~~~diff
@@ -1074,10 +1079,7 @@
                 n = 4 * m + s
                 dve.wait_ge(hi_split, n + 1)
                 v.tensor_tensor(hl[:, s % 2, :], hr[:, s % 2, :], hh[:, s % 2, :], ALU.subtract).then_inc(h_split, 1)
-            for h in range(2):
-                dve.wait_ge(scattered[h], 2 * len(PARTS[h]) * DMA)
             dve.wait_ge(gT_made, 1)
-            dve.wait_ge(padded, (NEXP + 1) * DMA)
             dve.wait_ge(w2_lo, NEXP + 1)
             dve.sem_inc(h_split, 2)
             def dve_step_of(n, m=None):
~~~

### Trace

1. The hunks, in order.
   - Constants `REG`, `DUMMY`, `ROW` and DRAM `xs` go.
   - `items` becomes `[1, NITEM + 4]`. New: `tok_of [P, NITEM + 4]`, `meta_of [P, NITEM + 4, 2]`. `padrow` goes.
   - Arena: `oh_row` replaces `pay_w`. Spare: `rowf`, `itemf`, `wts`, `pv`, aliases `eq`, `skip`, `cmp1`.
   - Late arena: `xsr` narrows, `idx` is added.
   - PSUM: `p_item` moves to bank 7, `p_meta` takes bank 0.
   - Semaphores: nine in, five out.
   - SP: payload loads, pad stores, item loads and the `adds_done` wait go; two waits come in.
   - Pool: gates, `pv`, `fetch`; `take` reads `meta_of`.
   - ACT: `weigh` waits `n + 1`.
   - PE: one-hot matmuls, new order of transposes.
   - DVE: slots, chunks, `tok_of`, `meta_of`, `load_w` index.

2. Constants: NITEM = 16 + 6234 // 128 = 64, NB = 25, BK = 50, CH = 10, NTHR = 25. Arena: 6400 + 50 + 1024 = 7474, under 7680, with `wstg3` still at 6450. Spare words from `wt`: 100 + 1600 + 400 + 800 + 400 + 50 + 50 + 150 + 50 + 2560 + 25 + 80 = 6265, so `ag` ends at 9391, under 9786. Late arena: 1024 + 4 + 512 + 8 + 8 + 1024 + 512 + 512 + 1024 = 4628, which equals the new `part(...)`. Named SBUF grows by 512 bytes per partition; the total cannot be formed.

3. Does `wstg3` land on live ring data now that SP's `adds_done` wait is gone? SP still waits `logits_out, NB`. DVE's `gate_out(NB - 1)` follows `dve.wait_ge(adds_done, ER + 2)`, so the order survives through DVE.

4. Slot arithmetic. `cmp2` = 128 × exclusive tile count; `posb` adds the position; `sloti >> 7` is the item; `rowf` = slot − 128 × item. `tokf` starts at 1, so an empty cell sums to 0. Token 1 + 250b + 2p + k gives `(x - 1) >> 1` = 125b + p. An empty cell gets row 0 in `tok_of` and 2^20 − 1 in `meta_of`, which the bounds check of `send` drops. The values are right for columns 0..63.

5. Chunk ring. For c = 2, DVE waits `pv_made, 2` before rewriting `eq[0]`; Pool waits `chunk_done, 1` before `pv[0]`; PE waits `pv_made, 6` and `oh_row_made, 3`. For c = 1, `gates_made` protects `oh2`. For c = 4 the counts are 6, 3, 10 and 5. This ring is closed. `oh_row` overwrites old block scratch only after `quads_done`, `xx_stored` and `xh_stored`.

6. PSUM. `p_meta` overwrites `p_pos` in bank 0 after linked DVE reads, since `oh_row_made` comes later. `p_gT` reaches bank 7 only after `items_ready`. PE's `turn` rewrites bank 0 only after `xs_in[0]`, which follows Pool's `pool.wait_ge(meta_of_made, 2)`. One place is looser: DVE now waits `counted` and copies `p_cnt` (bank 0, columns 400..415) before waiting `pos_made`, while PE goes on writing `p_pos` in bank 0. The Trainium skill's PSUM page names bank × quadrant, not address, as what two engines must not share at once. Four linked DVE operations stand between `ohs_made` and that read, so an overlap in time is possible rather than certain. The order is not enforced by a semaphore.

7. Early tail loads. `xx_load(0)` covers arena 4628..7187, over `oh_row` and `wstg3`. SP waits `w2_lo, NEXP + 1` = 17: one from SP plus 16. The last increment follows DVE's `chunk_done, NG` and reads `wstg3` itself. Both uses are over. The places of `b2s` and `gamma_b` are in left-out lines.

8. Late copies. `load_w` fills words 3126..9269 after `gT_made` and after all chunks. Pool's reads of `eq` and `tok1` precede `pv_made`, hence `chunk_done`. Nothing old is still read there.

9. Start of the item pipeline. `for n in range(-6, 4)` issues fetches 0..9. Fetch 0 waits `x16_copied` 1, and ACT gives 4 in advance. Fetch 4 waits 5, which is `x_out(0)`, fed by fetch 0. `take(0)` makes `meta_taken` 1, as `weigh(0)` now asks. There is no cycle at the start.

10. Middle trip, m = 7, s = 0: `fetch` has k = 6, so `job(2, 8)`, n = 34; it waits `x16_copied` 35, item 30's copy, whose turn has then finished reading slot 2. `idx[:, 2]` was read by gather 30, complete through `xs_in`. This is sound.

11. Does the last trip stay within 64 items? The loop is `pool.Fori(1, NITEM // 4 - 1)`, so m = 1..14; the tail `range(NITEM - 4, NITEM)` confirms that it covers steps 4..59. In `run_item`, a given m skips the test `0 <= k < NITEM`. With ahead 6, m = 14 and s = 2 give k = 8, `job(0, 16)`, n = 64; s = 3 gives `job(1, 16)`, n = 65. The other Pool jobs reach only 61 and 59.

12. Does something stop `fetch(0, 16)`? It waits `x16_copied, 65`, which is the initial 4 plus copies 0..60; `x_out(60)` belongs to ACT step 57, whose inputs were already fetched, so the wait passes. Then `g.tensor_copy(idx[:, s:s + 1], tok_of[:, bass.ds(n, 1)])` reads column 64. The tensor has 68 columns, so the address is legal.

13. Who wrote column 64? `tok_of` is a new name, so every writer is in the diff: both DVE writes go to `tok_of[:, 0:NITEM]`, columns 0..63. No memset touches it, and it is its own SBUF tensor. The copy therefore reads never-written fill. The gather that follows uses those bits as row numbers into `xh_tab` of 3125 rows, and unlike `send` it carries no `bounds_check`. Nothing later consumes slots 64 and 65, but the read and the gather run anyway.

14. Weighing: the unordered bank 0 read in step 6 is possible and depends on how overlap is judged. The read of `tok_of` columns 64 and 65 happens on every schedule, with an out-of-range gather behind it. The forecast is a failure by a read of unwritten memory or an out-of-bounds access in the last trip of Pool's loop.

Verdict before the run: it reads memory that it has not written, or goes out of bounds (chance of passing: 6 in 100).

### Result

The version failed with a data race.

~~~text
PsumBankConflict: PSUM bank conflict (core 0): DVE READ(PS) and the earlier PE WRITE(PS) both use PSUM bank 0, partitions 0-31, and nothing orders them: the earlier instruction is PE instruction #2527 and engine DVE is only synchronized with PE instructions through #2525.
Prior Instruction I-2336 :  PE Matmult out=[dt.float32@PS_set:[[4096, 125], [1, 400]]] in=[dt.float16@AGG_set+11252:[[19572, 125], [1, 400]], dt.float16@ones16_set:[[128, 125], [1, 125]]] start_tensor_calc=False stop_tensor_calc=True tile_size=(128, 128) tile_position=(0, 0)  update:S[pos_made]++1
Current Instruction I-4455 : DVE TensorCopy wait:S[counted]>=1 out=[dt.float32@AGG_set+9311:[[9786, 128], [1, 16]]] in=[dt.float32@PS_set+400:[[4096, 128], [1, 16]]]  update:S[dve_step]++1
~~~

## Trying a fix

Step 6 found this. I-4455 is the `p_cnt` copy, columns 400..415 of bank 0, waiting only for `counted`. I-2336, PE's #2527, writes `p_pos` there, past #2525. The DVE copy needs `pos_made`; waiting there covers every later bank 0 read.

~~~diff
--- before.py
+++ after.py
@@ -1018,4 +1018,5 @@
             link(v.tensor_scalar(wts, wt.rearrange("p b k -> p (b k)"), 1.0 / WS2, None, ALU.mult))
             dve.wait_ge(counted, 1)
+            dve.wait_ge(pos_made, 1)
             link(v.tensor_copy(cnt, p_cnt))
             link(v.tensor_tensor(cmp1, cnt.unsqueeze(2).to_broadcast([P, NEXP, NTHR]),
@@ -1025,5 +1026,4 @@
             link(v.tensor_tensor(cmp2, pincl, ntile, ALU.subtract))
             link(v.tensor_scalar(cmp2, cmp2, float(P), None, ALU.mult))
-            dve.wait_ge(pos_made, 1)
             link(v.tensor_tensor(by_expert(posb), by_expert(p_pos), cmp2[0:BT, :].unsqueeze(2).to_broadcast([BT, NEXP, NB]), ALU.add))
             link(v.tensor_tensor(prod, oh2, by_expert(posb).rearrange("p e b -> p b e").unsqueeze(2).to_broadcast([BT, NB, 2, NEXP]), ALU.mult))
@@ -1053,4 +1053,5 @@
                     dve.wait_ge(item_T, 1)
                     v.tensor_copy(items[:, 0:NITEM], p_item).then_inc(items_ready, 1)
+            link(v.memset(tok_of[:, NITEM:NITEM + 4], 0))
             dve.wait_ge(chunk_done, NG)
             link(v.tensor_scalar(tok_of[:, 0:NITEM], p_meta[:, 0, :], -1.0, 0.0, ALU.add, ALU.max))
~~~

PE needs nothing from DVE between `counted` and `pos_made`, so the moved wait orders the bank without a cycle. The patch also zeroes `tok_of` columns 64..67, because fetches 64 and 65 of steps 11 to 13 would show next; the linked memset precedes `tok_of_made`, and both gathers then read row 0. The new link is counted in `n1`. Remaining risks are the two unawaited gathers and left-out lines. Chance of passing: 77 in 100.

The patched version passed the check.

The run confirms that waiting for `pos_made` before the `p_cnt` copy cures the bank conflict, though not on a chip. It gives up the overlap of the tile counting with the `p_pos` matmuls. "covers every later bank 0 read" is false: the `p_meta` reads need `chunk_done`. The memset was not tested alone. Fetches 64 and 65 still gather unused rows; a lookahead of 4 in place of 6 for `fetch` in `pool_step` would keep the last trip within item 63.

____

> _Task directions_: Please transcribe exactly the lines above from the line that has "1. The hunks, in order." up to and including the line that has "- Semaphores: nine in, five out."; no other line belongs in the answer.

> _Written reply_:
1. The hunks, in order.
   - Constants `REG`, `DUMMY`, `ROW` and DRAM `xs` go.
   - `items` becomes `[1, NITEM + 4]`. New: `tok_of [P, NITEM + 4]`, `meta_of [P, NITEM + 4, 2]`. `padrow` goes.
   - Arena: `oh_row` replaces `pay_w`. Spare: `rowf`, `itemf`, `wts`, `pv`, aliases `eq`, `skip`, `cmp1`.
   - Late arena: `xsr` narrows, `idx` is added.
   - PSUM: `p_item` moves to bank 7, `p_meta` takes bank 0.
   - Semaphores: nine in, five out.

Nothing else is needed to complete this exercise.